_Study material_
'''

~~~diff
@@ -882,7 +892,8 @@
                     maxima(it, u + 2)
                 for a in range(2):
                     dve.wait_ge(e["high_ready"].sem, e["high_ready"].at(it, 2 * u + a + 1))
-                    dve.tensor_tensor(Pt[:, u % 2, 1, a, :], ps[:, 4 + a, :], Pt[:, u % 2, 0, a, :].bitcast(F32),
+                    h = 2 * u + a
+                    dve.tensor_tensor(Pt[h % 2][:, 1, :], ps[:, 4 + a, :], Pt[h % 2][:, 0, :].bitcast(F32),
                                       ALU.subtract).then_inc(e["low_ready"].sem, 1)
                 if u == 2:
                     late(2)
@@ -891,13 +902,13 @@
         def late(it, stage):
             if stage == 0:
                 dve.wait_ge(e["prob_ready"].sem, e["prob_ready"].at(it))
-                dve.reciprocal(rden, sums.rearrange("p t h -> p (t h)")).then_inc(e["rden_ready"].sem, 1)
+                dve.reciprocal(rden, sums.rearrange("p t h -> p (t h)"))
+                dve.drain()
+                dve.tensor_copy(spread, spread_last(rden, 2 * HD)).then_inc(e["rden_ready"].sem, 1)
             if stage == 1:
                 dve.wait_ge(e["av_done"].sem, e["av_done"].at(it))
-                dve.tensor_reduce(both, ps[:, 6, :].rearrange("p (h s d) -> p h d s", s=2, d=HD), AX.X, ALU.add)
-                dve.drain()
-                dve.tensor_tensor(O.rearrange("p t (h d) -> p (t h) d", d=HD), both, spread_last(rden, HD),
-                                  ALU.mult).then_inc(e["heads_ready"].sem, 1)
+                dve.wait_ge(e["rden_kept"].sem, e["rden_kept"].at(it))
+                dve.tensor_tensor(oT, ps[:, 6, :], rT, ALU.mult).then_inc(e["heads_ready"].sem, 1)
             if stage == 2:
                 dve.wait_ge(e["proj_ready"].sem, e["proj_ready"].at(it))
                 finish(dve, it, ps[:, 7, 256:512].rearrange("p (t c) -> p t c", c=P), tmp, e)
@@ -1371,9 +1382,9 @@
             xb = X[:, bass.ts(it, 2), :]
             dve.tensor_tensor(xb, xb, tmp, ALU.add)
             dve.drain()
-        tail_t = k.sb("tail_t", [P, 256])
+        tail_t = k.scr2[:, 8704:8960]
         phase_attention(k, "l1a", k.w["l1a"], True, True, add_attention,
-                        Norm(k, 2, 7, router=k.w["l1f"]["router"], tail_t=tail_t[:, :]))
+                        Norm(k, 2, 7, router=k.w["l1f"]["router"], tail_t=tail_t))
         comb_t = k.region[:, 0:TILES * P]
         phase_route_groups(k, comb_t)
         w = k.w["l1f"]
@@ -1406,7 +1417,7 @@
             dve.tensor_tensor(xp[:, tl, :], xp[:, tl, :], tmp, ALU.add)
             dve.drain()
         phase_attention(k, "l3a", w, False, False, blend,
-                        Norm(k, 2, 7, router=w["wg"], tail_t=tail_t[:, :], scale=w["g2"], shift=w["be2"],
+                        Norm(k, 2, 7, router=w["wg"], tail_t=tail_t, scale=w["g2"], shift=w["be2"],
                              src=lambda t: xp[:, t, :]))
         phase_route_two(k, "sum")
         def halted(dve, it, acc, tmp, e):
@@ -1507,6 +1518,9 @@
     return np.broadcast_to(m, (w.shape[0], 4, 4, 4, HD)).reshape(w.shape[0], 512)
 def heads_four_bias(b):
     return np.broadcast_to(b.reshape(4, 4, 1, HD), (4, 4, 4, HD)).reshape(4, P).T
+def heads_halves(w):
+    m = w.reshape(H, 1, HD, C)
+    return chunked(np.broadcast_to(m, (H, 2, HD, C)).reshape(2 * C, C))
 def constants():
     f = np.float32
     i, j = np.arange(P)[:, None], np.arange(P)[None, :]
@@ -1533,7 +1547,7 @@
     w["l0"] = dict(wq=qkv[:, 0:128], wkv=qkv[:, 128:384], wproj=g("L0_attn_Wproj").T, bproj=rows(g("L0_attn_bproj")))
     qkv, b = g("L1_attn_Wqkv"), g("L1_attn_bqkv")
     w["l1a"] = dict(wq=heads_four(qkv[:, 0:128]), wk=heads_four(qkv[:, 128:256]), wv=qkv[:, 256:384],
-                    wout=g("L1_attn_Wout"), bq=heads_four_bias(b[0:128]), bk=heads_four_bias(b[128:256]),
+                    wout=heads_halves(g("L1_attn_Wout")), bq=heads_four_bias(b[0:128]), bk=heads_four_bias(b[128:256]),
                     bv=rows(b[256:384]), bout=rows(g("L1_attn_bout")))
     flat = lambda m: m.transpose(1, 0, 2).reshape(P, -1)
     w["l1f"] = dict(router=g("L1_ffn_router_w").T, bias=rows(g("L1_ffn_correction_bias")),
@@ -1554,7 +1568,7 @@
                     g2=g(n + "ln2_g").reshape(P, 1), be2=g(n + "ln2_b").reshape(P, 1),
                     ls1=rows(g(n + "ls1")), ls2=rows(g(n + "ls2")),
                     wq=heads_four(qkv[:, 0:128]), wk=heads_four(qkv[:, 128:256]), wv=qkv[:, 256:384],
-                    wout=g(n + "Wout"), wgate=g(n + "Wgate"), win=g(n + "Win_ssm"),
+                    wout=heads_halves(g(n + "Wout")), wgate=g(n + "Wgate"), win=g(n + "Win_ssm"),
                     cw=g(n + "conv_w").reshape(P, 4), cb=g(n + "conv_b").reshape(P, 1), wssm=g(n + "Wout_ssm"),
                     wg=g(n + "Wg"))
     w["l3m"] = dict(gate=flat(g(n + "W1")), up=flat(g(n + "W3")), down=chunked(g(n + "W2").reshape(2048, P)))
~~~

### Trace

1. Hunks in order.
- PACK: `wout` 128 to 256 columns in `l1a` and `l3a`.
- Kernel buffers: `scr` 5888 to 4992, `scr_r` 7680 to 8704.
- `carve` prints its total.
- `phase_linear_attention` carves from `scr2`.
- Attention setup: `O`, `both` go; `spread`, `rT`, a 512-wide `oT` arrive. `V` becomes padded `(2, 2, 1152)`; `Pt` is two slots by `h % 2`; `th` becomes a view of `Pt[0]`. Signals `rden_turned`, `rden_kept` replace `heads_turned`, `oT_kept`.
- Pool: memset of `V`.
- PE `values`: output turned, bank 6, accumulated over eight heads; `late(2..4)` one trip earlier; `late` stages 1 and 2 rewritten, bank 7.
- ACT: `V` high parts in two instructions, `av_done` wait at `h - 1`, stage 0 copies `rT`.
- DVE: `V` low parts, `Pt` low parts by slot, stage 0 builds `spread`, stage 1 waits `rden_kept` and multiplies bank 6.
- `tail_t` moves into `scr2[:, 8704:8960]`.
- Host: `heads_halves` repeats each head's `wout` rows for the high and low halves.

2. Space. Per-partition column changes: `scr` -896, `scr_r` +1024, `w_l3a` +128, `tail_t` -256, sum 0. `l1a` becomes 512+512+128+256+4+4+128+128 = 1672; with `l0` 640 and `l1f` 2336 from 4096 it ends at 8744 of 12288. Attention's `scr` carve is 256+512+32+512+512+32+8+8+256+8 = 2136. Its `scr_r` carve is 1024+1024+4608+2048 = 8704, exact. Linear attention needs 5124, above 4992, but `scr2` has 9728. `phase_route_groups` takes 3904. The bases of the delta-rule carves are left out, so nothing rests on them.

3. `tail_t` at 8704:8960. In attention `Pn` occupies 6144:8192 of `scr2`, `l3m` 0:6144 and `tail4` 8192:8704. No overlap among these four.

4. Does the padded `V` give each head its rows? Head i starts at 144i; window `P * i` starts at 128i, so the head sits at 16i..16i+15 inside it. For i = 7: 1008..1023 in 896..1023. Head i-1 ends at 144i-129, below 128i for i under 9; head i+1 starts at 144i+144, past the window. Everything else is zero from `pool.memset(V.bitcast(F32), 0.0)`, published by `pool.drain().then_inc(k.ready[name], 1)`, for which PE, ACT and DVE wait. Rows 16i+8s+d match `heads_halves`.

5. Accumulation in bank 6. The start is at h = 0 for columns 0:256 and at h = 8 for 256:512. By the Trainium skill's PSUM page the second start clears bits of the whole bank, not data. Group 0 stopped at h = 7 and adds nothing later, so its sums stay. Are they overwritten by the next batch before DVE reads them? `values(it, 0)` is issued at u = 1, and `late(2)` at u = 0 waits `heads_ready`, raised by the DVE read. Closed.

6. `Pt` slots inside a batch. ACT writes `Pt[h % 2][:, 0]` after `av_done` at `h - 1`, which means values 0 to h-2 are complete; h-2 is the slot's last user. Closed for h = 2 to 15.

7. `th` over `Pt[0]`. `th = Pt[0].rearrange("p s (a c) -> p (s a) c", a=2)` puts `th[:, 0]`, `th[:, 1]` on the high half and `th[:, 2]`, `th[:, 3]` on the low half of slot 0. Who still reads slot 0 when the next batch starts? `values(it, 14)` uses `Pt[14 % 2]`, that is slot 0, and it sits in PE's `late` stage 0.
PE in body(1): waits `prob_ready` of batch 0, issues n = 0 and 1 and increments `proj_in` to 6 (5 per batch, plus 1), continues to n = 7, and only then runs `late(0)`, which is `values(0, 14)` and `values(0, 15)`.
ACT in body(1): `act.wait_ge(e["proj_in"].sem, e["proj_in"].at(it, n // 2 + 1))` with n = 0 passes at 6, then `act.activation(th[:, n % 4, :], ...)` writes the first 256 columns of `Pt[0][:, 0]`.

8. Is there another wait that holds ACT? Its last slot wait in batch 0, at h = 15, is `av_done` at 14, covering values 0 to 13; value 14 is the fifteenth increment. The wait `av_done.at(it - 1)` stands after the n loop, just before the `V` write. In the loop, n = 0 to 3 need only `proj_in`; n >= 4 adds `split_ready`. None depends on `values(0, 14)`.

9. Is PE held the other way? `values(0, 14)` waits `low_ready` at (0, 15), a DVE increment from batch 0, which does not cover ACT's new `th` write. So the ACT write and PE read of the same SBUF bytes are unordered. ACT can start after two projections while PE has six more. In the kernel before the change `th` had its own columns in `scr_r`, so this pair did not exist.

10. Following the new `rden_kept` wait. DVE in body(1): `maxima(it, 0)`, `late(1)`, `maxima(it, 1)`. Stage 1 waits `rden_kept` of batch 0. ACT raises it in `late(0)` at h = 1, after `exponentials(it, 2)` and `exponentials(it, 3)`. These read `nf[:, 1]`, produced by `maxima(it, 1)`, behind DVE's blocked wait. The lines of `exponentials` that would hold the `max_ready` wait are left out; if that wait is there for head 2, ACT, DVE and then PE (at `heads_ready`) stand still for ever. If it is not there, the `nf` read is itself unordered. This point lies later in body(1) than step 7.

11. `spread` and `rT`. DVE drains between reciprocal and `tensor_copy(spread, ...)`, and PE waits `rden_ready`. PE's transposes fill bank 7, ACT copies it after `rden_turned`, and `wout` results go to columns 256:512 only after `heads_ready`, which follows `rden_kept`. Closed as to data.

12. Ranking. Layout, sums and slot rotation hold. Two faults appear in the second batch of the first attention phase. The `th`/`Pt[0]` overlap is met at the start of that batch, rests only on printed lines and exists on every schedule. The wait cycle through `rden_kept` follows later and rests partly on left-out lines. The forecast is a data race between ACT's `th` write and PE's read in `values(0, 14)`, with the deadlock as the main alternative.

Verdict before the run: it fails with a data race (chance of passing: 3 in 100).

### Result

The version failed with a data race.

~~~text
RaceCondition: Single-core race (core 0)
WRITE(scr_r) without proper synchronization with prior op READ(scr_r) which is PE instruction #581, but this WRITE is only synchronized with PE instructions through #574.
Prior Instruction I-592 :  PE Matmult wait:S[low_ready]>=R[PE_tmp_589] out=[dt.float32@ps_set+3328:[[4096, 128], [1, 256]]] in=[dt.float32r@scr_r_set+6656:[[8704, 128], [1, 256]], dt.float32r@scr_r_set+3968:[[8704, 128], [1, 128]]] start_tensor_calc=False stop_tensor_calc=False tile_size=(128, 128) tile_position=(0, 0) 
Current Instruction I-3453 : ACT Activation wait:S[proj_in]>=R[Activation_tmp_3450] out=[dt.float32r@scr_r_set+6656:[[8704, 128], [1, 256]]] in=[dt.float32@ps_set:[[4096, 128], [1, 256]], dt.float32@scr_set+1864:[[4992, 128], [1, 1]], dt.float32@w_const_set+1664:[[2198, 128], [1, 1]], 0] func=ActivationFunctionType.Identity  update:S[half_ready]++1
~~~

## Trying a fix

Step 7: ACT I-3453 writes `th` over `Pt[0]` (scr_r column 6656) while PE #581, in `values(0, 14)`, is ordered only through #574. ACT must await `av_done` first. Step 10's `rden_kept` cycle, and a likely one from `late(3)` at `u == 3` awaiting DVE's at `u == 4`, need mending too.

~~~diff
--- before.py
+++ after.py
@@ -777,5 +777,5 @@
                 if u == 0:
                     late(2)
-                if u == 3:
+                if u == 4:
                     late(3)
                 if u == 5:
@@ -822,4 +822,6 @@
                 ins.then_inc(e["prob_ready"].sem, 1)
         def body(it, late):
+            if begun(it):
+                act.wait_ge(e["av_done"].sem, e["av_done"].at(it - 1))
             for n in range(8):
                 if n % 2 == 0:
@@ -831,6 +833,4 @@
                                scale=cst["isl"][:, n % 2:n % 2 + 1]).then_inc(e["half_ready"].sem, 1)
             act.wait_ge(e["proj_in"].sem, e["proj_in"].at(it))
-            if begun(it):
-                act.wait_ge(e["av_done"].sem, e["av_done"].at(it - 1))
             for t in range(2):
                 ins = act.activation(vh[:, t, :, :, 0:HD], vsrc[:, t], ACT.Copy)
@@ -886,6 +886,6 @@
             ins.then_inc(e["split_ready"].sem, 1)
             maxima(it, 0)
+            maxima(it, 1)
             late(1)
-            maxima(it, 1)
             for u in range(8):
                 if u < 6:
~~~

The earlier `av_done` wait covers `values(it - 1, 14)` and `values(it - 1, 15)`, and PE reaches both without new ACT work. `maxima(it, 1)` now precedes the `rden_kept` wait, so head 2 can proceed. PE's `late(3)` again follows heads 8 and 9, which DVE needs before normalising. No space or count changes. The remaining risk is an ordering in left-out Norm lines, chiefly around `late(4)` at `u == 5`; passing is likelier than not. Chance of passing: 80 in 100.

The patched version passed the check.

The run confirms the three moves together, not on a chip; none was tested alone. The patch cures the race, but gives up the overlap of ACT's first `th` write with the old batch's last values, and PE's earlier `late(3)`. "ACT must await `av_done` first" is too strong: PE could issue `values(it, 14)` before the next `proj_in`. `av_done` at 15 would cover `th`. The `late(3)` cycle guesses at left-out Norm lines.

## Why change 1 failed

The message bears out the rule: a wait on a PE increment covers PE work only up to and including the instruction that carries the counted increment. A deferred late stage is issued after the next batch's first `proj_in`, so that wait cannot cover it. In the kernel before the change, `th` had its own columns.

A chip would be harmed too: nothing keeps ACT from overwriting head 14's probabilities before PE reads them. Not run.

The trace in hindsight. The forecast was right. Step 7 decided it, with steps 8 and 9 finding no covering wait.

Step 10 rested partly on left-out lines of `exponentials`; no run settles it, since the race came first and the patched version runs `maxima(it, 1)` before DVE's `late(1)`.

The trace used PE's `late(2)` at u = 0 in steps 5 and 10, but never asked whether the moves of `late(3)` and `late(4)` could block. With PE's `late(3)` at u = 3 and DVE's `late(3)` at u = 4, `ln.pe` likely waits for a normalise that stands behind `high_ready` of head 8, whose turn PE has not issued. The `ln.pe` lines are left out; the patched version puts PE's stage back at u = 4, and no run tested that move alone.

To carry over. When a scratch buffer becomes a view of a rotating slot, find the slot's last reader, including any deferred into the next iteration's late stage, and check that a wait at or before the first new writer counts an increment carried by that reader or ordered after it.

'''

_What the task asks_
After locating the line with "RaceCondition: Single-core race (core 0)" in the material above, return it and each line after it exactly, ending at the line with "Current Instruction I-3453".

_Solution to the exercise_
RaceCondition: Single-core race (core 0)
WRITE(scr_r) without proper synchronization with prior op READ(scr_r) which is PE instruction #581, but this WRITE is only synchronized with PE instructions through #574.
Prior Instruction I-592 :  PE Matmult wait:S[low_ready]>=R[PE_tmp_589] out=[dt.float32@ps_set+3328:[[4096, 128], [1, 256]]] in=[dt.float32r@scr_r_set+6656:[[8704, 128], [1, 256]], dt.float32r@scr_r_set+3968:[[8704, 128], [1, 128]]] start_tensor_calc=False stop_tensor_calc=False tile_size=(128, 128) tile_position=(0, 0) 
Current Instruction I-3453 : ACT Activation wait:S[proj_in]>=R[Activation_tmp_3450] out=[dt.float32r@scr_r_set+6656:[[8704, 128], [1, 256]]] in=[dt.float32@ps_set:[[4096, 128], [1, 256]], dt.float32@scr_set+1864:[[4992, 128], [1, 1]], dt.float32@w_const_set+1664:[[2198, 128], [1, 1]], 0] func=ActivationFunctionType.Identity  update:S[half_ready]++1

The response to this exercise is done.